Statistical analyses
We found evidence of inequalities in registered test behaviours (Additional file 1: Table A). To minimise this potential bias in our regression analyses, we focused our analyses on two cohorts. First, we selected only individuals who reported a negative test in the month prior to each time period as a proxy for being engaged in testing. This is similar to a ‘test-negative’ study design which have been used for studying vaccine effectiveness [23]. Second, we analysed individuals who had received an influenza vaccine within a year of each time period as a proxy of being engaged in healthcare (i.e., likely to register a test even if unvaccinated and not disengaged with health care) [24]. For the Omicron period, we extended this time frame to 1st September 2020 to fully capture the previous year’s influenza vaccination campaign. While our main models use all individuals, in a sensitivity analysis we restricted this population to just people aged 65 years and over as they are the focus of the UK influenza vaccination programme. Matching methods were also investigated for balancing populations across our exposure variables, but did not significantly alter the models and are not discussed here. We also reported analyses for all residents of Cheshire and Merseyside as a sensitivity analysis.

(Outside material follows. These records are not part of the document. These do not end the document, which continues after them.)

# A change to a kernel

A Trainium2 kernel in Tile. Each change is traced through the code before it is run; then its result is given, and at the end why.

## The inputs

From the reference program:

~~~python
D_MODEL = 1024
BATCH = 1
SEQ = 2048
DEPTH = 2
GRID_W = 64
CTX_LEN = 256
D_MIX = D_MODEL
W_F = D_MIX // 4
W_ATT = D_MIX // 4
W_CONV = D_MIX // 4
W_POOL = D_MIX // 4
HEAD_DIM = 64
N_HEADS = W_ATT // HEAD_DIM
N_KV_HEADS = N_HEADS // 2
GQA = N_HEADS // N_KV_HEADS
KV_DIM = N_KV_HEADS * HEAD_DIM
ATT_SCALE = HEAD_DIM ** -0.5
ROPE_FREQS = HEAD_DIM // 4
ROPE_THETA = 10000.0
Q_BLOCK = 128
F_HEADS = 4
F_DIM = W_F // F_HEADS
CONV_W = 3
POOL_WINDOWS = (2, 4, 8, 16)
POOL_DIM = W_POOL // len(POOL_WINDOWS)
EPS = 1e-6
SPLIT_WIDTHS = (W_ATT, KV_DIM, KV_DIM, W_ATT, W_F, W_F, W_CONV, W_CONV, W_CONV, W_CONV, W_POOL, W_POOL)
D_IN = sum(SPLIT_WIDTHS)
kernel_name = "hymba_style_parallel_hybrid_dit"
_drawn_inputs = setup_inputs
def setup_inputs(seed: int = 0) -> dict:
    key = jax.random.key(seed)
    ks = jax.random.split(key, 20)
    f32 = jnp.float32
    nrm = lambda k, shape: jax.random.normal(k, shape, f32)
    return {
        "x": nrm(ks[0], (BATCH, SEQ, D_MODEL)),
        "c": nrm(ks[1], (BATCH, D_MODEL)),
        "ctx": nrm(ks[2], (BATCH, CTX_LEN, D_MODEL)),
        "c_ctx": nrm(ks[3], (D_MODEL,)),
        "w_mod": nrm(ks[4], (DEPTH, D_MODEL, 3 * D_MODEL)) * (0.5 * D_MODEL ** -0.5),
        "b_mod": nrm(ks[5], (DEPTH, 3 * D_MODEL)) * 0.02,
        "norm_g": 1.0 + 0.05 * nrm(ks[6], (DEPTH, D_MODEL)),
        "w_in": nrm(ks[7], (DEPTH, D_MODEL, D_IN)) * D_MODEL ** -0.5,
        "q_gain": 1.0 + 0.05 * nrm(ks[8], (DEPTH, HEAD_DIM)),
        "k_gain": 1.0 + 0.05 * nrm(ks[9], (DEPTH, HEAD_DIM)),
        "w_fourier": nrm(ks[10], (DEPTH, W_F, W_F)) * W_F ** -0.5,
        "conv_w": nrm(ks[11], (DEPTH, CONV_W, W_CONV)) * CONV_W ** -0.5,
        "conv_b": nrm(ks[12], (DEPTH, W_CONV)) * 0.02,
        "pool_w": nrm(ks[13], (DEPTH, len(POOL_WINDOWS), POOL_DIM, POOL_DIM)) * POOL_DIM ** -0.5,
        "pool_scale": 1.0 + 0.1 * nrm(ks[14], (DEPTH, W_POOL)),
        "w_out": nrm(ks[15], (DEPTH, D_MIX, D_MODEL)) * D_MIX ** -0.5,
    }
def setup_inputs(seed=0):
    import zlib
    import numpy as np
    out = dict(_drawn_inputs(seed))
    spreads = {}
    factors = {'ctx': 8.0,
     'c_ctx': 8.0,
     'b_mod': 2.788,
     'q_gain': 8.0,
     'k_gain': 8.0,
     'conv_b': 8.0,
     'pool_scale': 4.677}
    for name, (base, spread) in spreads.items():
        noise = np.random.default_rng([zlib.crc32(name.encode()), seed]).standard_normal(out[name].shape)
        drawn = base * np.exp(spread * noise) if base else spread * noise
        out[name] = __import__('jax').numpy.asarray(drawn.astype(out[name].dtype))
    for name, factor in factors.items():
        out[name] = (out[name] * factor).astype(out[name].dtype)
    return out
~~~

Descriptive statistics and visualisations were produced to summarise our data and identify key trends. Cox regression models were then used to predict the associations between our explanatory and control variables to our outcome variable (time to registered positive test). Hazard ratios and 95% confidence intervals were estimated from these models to summarise associations. Interaction effects for vaccine status and previous infection were tested, but not included in the results since they did not improve the model fit. We also stratified analyses by 10-year age group. This was to capture dynamics between children/adolescents and adults which will each have different modes of transmissions, risks and vaccination access [25]. We tested the proportional hazards assumption of models through estimating Schoenfeld residuals. Most associations met the proportional hazards assumption. Where the assumption was violated, estimates were not extreme and/or resulting plots did not display obvious violations suggesting that findings were potentially exaggerated by our large sample sizes. Alternative model specifications did not produce significantly different findings.
Patient and public involvement
No patients and the public were involved in this piece of research.